Additionally, corrugation may be needed (if hidden wiring) or cable channels (when open).

For electrical installation work you need the following tools:

  • Hammer or drill with three operating modes;
  • Various hammer drill attachments;
  • Grinder or wall chaser (optional, as you can use a hammer drill for this);
  • Standard electrician's kit (nippers, pliers, scissors, electrical tape, screwdrivers, hacksaw and knife);
  • Multimeter with dialing function.

These are tools for hidden type electrical wiring. For open type You will also need a long wire about 1.5 mm thick. With its help it is convenient to pull the cable through the channel.

Getting rid of old wiring

Attention! From this stage, all work is carried out after the entire apartment has been de-energized!

New wiring in the apartment is installed with your own hands only after removing the old one.

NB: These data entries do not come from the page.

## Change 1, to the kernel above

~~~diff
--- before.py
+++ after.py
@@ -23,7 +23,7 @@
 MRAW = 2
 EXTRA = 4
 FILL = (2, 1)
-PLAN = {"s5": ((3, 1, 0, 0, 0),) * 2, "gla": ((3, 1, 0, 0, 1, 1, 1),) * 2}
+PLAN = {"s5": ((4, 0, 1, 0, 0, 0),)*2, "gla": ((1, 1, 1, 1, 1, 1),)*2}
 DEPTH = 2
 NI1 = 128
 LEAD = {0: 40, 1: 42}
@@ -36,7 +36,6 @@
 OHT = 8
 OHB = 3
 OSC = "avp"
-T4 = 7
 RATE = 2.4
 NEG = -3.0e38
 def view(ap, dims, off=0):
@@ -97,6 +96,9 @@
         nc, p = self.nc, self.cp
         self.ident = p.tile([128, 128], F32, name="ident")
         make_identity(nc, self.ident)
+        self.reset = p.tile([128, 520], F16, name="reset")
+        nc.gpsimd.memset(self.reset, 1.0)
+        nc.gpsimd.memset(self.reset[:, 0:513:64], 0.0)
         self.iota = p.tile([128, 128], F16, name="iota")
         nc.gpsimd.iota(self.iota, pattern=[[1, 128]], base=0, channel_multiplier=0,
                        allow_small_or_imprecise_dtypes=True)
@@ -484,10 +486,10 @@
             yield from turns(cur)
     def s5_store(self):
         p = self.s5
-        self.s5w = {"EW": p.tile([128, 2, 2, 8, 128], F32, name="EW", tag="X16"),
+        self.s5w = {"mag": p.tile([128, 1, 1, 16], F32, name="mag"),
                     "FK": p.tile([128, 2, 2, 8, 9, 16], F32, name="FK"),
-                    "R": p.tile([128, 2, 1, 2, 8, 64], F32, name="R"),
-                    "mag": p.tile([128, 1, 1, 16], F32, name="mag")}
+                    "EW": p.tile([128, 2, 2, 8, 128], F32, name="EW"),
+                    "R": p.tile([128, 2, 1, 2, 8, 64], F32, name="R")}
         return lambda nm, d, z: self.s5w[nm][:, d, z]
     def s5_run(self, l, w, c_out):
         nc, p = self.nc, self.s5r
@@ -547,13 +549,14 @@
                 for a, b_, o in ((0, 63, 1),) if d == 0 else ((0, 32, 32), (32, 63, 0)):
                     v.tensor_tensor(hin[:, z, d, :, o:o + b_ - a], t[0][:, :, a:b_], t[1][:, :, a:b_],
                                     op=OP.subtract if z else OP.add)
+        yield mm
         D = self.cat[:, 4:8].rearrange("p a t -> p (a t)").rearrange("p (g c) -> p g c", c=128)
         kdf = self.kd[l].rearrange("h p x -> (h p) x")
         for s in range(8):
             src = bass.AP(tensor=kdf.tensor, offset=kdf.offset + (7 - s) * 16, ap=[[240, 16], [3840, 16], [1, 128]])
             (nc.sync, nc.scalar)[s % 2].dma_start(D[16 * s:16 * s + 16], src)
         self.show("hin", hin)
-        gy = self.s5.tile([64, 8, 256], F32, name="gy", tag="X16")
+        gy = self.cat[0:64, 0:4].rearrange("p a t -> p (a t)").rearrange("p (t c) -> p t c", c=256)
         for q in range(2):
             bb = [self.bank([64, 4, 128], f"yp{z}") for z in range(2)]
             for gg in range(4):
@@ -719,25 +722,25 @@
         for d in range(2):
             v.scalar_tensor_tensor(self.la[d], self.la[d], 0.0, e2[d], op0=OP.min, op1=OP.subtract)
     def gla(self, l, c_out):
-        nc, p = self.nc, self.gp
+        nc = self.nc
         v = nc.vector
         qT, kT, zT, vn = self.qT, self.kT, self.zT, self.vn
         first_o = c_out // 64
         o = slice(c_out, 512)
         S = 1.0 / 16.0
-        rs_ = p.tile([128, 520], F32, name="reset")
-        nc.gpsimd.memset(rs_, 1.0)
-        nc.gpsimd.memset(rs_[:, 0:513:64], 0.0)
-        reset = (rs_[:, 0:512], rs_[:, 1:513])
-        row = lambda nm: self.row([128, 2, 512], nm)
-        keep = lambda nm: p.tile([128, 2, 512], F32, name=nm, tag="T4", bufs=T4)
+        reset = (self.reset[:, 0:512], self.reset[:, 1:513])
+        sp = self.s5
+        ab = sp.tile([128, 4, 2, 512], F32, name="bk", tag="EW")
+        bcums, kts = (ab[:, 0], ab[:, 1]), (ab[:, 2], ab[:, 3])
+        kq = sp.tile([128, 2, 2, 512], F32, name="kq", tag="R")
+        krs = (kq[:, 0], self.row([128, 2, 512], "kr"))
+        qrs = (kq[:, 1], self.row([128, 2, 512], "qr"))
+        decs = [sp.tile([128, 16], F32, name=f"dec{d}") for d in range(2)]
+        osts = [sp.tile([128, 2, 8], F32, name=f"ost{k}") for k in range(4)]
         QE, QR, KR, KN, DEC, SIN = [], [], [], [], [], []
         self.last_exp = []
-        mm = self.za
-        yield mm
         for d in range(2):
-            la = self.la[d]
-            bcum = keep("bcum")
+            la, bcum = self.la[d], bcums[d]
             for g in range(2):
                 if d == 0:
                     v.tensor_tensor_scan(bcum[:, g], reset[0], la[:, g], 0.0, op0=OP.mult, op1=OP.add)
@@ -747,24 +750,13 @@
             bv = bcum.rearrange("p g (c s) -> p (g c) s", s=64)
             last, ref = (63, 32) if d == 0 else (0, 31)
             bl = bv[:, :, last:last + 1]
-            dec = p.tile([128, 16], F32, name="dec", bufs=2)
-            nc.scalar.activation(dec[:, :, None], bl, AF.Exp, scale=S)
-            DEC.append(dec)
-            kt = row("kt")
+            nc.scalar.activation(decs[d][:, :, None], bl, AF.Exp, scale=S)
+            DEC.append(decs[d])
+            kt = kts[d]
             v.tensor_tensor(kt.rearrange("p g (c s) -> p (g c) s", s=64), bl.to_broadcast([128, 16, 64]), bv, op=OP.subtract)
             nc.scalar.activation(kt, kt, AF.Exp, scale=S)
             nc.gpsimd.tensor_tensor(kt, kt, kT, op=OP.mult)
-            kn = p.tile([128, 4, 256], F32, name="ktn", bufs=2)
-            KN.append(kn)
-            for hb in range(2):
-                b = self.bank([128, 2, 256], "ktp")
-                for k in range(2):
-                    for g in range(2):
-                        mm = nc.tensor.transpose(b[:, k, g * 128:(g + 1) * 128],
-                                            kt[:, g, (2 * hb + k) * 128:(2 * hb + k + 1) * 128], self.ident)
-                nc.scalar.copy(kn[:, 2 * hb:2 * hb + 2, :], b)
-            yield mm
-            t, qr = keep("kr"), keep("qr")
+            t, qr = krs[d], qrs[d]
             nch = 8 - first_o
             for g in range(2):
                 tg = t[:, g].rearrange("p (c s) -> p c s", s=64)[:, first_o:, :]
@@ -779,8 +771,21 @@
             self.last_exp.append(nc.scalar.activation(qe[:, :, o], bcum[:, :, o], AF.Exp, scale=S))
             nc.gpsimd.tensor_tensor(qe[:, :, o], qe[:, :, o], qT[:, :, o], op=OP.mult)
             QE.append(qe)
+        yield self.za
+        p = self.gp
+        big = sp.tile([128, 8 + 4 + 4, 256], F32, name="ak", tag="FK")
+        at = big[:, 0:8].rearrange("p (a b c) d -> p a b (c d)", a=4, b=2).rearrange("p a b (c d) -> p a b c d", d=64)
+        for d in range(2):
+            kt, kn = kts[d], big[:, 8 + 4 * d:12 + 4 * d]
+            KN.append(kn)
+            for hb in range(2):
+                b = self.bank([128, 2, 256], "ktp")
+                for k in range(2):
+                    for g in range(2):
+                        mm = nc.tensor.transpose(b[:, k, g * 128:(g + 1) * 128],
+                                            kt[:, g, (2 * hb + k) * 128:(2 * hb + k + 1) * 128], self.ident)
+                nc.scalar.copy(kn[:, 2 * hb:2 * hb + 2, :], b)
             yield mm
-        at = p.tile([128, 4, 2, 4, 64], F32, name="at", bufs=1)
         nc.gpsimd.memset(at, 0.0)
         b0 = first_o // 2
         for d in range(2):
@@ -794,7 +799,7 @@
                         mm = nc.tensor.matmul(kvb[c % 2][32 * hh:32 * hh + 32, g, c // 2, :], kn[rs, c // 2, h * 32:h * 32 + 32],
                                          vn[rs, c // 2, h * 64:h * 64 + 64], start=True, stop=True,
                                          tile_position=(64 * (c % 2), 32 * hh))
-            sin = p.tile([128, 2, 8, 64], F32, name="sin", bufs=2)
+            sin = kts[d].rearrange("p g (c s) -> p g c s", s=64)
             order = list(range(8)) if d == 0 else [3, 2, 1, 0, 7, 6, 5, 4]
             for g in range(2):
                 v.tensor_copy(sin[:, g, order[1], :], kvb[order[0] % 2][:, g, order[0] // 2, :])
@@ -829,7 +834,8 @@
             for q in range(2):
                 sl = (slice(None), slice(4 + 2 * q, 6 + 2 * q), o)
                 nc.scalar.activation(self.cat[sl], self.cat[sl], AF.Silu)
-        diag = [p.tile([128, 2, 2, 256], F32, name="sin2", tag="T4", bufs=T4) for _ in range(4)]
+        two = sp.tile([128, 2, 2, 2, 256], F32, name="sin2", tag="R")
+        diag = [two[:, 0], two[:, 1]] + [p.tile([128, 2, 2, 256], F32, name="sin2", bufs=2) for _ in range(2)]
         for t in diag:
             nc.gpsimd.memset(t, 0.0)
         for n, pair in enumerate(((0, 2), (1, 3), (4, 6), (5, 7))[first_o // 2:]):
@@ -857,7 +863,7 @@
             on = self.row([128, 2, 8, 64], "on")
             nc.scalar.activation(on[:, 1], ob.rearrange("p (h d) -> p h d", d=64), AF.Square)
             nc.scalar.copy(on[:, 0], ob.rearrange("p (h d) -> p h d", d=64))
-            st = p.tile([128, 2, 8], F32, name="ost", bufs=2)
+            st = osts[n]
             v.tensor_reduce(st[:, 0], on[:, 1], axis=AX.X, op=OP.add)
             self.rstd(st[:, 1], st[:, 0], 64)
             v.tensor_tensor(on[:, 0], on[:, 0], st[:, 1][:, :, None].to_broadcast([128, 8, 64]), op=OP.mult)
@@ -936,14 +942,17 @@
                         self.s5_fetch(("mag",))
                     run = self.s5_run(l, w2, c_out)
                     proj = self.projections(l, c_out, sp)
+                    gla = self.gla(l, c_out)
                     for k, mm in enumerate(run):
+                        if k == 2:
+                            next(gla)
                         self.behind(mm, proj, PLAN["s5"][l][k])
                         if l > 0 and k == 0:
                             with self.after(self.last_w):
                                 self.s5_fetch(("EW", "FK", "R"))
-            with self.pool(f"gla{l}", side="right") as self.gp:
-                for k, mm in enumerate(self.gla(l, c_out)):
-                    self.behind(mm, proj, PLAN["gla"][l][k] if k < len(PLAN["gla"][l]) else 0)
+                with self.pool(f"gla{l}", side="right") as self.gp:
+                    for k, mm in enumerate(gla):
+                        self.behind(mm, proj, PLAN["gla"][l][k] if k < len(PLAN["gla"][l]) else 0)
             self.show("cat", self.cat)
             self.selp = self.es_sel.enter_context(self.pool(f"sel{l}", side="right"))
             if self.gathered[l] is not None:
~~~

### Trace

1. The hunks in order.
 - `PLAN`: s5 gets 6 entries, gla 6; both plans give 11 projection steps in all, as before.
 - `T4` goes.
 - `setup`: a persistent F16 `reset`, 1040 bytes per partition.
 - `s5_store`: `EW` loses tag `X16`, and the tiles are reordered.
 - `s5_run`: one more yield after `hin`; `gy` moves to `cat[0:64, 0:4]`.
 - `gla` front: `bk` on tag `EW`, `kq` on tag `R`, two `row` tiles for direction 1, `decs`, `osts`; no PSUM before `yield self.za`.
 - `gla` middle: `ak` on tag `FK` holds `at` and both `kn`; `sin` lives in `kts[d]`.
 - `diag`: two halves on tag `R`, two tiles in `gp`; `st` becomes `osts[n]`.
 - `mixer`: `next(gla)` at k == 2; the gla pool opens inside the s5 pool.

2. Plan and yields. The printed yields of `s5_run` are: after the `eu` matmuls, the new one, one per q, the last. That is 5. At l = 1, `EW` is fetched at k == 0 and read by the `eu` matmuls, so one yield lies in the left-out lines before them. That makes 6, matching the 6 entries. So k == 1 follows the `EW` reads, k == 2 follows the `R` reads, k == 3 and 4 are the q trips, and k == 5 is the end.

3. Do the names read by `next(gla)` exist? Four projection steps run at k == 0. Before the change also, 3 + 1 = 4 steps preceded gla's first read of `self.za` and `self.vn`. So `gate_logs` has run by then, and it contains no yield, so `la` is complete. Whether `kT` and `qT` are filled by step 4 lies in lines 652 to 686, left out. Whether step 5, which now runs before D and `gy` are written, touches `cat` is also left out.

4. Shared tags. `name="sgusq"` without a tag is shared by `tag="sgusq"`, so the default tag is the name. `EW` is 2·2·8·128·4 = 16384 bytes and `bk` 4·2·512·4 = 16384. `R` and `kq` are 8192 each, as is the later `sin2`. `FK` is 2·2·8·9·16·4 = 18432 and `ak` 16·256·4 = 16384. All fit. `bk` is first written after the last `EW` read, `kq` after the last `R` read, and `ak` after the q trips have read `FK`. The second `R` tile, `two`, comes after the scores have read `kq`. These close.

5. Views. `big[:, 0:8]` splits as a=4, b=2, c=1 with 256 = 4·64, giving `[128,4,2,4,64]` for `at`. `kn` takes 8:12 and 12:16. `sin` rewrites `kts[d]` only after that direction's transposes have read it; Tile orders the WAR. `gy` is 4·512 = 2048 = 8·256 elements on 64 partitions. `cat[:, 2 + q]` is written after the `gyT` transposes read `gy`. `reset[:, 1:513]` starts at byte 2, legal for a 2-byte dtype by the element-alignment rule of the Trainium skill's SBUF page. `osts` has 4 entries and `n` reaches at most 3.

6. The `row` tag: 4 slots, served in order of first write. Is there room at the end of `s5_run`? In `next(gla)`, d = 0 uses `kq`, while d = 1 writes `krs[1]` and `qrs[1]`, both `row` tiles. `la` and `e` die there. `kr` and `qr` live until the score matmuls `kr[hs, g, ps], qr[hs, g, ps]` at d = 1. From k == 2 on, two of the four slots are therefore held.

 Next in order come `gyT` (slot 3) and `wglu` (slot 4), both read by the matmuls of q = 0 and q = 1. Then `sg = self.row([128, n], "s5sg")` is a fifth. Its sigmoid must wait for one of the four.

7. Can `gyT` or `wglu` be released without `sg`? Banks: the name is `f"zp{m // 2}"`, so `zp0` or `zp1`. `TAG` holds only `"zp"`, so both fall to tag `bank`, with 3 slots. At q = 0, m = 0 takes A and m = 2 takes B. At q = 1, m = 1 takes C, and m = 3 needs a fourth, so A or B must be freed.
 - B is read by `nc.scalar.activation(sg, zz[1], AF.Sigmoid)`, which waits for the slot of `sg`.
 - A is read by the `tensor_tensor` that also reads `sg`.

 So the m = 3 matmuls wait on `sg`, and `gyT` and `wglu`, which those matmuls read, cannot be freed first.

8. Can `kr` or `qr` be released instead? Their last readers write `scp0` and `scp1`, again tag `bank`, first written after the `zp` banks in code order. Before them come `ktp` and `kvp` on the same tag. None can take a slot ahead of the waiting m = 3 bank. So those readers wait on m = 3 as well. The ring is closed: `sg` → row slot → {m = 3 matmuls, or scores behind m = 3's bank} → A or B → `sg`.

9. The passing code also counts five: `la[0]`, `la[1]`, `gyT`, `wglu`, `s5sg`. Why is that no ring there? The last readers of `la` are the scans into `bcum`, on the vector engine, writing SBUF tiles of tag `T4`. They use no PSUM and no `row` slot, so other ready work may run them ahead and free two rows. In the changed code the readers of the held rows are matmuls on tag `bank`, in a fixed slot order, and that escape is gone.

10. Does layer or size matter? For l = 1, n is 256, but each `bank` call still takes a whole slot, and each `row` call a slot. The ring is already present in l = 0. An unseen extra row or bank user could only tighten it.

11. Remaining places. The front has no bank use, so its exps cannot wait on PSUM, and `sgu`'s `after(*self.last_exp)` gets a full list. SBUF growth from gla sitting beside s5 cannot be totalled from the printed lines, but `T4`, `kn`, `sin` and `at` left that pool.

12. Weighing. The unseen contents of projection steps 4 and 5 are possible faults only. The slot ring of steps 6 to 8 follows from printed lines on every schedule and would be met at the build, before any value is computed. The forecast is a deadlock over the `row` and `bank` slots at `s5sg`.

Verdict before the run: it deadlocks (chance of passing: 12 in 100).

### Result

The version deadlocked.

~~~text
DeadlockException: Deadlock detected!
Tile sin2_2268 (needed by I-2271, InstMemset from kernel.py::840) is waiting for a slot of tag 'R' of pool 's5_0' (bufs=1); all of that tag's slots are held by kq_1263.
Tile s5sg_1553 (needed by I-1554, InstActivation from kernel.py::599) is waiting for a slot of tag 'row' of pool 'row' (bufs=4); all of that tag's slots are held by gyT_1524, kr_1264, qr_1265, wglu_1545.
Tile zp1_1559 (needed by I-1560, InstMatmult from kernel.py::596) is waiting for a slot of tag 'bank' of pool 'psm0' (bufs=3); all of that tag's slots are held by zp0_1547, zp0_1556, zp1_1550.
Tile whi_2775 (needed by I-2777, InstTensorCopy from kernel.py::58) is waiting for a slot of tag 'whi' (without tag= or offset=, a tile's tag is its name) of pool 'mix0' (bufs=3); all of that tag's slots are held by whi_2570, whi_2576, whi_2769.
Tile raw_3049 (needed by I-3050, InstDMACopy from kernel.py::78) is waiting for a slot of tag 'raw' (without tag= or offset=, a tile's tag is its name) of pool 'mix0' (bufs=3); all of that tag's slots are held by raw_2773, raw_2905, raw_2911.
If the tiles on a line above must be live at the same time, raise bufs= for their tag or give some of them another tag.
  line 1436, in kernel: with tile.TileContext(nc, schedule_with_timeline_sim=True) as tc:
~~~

For this:

  1. Look around the walls for old wire routes. Since cable installation starts from the distribution boxes, you need to find plastic lids or protrusions under wallpaper in the walls. The cover needs to be removed. In the case of open wiring, the search is simple;
  2. Disconnect the cables in the junction boxes;
  3. Pull the wires out of the grooves.

Sometimes dismantling old electrical wiring requires serious damage to the walls or floor if it ran under the floor covering. In this case, it is possible to maintain the finish, but then the wires are cut and their ends are carefully insulated. However, the markings of the new wiring should not coincide with the old circuit, otherwise you will have to destroy everything. This method is relevant when the floor has an expensive coating that lasts for decades. Then the new cable is laid along the wall.

How to make markup?

The marking is carried out according to the drawn up diagram using a ruler or tapping cord. It must be smooth and accurate: it is along it that grooves will subsequently be made or cable channels will be laid.

To make a line with a cord, you need to attach its free end to starting point route the wire and stretch it to the extreme point. In it, you need to pinch the cord with your finger, and with your free hand, pull it in the middle, and then quickly release it. It will hit the wall, leaving a clear line on it.

Installation of new wiring

Now directly about how to change the wiring in the apartment yourself. The new cable can be laid in two ways: openly and hidden. But regardless of the type of electrical wiring, the first step is to install a shield.

We install the distribution panel

In modern apartments there is a special place for the distribution board in the form of a niche to which the power cable fits. Then all the trouble comes down to fixing the shield in it and installing circuit breakers and RCDs connected to the cable into it.

In Soviet apartments, the shield is mounted in a place that is chosen independently. It should be easy to access. Since the power cable is not connected to the apartment, it is necessary to drill a wall in the selected location to pull the cable through, which is used to connect to the access panel. For these purposes, only VVGng 5*6 is suitable.

Typically, the insides of the shield are arranged as follows:

  • Below is the earth;
  • Above – zero;
  • Between them are machine guns.

The input cable must be cleaned and the blue wire connected to zero and the yellow wire to ground. The white wire is connected to the machine contact on top, where an additional jumper will be installed leading to the machine next door.

Cables VVGng 3*2.5 and 3*1.5 are connected according to the diagram: the phase conductor is to the lower circuit-breaker terminal, and the neutral to the ground is similar to the first wire. If you have provided for the installation of an RCD, then first the phase with zero is connected to it. They are connected to the terminals of the machine through a disconnect device.

We mount it hidden

Replacing the wiring in a panel house with your own hands is a simple matter. The panels already have grooves for wires. And you don’t need to ditch anything. In other apartments you will have to work hard:


Attention! The work of making grooves is very dusty. Therefore, you need to protect yourself with a respirator and special glasses.

We mount openly

Open wiring is rarely done in apartments, so it cannot be completely ruled out. And it is mandatory to do it in offices and other in public places. It may not be very aesthetic. But it has an important advantage - the ability to work with it at any time, regardless of repairs, since dismantling does not require damage to the wall finish.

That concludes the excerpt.